TASK DETAILS -> Go through the records and copy each line where the word "cols" occurs.

[Records drawn from a dataset]
********************
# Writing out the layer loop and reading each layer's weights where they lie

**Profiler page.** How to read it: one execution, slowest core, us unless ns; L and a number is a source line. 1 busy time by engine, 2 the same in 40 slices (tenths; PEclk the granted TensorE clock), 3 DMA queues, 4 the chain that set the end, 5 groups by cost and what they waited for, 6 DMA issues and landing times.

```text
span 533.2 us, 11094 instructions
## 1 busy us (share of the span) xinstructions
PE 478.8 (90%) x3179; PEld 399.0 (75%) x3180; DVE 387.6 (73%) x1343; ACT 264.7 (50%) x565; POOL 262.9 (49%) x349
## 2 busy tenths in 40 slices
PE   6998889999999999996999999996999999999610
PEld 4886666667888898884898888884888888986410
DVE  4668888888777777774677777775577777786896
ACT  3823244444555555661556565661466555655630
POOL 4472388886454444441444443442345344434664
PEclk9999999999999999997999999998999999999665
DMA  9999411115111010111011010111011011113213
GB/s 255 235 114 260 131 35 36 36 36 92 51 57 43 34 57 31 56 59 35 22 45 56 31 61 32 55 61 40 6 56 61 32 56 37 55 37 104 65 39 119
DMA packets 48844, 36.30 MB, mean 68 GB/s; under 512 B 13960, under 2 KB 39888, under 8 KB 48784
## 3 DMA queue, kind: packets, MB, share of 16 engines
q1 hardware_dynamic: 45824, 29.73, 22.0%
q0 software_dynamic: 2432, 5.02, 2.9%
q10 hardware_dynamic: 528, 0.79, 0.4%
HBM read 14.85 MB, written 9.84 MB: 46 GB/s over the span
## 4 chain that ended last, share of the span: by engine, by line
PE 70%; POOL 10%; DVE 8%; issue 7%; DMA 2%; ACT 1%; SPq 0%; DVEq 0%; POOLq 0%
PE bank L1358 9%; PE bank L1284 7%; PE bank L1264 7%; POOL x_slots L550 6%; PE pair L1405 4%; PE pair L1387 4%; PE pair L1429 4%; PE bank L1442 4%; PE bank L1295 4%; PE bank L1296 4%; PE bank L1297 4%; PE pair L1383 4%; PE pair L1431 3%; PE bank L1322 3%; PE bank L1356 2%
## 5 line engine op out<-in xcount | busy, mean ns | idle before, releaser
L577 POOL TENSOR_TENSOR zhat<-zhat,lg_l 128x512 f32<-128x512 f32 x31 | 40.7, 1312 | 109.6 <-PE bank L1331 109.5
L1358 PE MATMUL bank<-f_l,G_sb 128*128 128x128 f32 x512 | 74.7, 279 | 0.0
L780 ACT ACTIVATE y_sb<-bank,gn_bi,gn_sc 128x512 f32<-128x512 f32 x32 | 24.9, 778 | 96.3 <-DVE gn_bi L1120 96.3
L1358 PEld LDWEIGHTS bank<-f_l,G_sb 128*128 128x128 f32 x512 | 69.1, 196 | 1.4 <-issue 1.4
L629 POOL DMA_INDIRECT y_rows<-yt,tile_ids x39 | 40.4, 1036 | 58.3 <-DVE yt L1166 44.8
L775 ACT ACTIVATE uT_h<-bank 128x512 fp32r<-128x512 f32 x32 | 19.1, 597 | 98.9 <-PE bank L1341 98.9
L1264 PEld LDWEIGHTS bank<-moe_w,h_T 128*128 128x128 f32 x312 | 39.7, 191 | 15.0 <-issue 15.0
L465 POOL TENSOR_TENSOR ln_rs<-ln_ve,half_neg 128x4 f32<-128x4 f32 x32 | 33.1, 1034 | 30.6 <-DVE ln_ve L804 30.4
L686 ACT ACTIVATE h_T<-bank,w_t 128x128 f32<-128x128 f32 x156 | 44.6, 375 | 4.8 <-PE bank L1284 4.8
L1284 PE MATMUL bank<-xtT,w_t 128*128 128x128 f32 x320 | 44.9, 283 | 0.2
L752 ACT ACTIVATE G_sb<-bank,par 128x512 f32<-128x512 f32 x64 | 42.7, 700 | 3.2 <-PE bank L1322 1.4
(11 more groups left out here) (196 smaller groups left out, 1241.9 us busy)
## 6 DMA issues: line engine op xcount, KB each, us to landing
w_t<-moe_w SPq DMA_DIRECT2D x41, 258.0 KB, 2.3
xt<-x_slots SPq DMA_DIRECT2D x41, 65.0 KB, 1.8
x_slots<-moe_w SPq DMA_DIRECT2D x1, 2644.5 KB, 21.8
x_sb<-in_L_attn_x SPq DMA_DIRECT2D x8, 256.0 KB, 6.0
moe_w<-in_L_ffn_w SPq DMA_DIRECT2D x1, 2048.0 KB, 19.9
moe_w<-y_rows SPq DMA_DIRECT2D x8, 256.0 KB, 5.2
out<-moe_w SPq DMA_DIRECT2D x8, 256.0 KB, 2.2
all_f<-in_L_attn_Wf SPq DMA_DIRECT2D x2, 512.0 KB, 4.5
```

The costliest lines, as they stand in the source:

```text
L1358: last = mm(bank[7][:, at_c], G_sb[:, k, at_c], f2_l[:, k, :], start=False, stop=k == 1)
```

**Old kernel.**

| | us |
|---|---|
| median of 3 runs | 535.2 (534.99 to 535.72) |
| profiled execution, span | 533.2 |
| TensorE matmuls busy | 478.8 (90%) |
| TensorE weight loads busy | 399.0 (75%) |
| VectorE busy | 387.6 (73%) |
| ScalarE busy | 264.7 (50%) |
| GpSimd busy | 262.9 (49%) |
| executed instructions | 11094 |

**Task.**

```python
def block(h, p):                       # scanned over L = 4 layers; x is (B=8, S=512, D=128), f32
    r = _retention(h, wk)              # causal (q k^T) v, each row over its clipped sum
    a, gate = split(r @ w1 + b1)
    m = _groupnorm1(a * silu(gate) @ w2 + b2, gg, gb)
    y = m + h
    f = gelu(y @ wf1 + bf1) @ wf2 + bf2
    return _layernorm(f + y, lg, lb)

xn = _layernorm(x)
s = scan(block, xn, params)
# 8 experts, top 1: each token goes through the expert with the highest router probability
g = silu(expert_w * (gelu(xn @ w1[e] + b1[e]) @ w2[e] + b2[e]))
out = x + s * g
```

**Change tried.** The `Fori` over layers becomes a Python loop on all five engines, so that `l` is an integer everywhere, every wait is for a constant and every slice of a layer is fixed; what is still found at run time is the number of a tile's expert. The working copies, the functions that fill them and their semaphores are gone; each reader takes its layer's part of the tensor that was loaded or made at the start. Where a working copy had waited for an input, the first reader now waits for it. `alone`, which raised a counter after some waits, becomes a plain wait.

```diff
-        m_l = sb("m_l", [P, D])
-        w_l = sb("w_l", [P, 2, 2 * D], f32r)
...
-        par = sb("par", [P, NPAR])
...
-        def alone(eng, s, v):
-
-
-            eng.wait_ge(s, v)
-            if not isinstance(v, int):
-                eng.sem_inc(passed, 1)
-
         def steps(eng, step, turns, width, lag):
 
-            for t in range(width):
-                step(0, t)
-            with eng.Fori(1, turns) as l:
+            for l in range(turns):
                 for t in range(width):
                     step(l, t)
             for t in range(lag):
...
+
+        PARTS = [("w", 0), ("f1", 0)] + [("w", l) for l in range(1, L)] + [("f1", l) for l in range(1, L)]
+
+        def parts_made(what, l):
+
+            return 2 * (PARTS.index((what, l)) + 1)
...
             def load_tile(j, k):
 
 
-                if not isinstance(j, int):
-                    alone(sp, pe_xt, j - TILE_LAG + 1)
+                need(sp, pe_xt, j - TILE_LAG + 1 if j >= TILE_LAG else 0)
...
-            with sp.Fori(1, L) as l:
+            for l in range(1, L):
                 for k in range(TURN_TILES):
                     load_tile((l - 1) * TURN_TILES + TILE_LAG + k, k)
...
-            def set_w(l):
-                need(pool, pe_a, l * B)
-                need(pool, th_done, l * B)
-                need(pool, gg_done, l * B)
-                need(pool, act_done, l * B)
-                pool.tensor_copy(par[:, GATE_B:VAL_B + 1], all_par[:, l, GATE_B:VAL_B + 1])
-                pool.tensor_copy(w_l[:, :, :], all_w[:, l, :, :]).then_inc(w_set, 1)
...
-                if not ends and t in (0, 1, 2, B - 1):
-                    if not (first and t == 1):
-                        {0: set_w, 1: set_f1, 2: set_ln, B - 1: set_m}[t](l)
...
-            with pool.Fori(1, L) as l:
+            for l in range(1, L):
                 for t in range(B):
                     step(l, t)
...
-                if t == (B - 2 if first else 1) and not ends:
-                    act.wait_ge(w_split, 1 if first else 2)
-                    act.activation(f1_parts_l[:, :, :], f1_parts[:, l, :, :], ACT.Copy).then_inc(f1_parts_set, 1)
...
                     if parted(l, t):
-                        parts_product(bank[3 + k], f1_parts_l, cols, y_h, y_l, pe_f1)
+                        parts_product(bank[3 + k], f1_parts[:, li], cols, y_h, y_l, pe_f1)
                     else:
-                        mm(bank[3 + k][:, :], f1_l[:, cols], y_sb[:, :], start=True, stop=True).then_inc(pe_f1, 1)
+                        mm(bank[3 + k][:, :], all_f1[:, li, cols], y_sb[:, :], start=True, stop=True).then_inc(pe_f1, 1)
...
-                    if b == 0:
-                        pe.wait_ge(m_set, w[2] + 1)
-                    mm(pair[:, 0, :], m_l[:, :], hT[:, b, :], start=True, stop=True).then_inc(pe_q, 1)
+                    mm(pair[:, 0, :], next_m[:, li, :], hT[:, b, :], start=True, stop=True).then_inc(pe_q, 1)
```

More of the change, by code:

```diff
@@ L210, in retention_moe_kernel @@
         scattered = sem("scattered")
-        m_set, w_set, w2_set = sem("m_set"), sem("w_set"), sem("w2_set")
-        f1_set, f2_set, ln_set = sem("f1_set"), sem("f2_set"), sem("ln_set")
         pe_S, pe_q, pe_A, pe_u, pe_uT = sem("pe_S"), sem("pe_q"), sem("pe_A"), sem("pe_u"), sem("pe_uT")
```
********************
RESULT ->
-                        parts_product(bank[3 + k], f1_parts_l, cols, y_h, y_l, pe_f1)
+                        parts_product(bank[3 + k], f1_parts[:, li], cols, y_h, y_l, pe_f1)
-                        mm(bank[3 + k][:, :], f1_l[:, cols], y_sb[:, :], start=True, stop=True).then_inc(pe_f1, 1)
+                        mm(bank[3 + k][:, :], all_f1[:, li, cols], y_sb[:, :], start=True, stop=True).then_inc(pe_f1, 1)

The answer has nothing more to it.